From the data underneath, reproduce exactly the stretch that begins at the line with "bounds_check=TOPK * TOK" and ends after the line with "AT_SLOTS + 1)".

(Beginning of DATA TO EXAMINE)

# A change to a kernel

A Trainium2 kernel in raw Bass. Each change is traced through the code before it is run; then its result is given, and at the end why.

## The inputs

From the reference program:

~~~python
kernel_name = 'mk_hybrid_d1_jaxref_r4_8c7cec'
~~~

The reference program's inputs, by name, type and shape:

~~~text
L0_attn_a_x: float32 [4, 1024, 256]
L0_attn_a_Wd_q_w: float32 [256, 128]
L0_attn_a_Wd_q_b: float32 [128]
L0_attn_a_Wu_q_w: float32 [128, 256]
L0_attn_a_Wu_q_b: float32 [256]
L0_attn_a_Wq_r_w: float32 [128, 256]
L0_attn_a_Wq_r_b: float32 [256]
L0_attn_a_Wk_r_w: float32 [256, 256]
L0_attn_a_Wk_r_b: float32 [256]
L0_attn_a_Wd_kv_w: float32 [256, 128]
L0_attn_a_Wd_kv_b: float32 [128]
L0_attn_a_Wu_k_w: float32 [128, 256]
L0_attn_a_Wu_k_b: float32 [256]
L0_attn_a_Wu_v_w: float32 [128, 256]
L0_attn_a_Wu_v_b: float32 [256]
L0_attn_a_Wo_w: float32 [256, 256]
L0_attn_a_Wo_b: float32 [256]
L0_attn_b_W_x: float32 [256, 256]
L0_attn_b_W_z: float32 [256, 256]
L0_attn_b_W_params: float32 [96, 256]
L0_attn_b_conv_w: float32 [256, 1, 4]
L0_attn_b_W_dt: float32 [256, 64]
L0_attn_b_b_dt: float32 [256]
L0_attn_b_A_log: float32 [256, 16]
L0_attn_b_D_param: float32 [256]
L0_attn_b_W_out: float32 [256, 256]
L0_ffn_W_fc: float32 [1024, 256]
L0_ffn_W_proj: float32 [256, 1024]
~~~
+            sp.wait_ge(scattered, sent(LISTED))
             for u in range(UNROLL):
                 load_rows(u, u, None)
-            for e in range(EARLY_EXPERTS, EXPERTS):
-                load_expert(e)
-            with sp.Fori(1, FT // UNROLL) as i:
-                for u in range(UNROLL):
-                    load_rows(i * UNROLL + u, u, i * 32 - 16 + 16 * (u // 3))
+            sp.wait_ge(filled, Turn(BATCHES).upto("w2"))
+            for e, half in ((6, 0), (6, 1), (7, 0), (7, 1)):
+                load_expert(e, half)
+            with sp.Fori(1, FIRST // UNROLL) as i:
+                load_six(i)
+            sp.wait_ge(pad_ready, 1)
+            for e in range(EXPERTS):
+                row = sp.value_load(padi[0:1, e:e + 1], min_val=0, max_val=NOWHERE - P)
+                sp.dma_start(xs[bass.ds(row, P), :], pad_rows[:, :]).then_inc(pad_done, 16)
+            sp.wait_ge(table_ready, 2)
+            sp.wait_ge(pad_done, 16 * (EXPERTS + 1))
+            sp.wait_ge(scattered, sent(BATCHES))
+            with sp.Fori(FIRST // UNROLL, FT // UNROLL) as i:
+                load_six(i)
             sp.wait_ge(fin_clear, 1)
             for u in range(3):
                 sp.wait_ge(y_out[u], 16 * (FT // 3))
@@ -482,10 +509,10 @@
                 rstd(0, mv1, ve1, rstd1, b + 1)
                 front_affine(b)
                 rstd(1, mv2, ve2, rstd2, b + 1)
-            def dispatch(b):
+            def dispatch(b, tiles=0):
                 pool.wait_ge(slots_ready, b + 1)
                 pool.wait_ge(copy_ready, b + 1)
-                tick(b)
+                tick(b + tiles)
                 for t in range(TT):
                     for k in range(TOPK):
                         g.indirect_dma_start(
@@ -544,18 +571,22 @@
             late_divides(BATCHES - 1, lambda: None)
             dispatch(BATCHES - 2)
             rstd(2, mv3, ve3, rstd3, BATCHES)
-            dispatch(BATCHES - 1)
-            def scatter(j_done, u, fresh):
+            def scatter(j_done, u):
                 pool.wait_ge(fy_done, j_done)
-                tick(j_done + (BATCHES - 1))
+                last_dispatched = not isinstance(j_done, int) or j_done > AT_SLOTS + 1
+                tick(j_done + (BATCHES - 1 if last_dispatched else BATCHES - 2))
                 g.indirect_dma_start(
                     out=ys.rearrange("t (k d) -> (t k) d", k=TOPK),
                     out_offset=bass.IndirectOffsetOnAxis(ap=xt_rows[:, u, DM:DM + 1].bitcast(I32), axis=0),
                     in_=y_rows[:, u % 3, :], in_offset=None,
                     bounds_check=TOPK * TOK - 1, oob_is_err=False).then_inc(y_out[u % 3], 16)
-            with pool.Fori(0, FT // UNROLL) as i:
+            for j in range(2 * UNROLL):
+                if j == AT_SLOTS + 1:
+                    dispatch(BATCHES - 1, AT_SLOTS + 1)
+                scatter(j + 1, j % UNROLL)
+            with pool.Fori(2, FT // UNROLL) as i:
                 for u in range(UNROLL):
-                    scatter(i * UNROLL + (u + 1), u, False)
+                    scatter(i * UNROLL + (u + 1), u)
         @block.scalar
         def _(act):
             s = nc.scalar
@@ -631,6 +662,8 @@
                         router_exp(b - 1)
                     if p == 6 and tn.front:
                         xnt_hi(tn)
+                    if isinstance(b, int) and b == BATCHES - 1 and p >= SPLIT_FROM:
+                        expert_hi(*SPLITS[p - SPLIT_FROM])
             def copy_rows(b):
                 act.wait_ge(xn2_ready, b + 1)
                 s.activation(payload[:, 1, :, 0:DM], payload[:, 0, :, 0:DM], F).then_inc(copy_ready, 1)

(End of DATA TO EXAMINE)
(Beginning of DATA TO EXAMINE)

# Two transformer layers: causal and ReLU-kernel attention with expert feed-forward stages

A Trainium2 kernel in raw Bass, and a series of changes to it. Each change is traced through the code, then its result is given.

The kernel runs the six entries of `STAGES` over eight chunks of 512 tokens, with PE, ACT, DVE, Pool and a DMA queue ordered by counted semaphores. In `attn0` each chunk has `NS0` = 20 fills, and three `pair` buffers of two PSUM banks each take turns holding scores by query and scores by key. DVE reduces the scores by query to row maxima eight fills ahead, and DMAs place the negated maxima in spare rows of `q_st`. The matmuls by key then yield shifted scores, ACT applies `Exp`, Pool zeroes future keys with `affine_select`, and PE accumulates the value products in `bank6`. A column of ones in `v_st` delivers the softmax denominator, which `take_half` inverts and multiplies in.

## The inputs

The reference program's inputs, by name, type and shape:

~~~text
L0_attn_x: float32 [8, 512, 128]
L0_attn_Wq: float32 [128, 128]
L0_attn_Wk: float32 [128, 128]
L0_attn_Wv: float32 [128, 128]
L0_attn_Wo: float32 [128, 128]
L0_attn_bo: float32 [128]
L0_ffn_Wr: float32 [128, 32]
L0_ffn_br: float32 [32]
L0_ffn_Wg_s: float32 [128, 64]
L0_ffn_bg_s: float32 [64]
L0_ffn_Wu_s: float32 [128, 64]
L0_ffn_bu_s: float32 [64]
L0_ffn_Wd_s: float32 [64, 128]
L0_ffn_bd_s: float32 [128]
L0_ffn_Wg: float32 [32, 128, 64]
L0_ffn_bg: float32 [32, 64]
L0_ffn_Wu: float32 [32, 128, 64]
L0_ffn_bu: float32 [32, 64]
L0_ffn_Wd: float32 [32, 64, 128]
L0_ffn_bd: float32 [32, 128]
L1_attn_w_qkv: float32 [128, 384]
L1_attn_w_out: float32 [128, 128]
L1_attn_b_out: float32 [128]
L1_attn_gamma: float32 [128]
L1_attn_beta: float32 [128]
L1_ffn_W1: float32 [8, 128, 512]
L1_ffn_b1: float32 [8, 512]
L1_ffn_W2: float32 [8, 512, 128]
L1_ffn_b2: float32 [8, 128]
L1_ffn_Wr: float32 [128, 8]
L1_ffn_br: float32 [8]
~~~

(End of DATA TO EXAMINE)

(TASK RESPONSE):
                     bounds_check=TOPK * TOK - 1, oob_is_err=False).then_inc(y_out[u % 3], 16)
-            with pool.Fori(0, FT // UNROLL) as i:
+            for j in range(2 * UNROLL):
+                if j == AT_SLOTS + 1:
+                    dispatch(BATCHES - 1, AT_SLOTS + 1)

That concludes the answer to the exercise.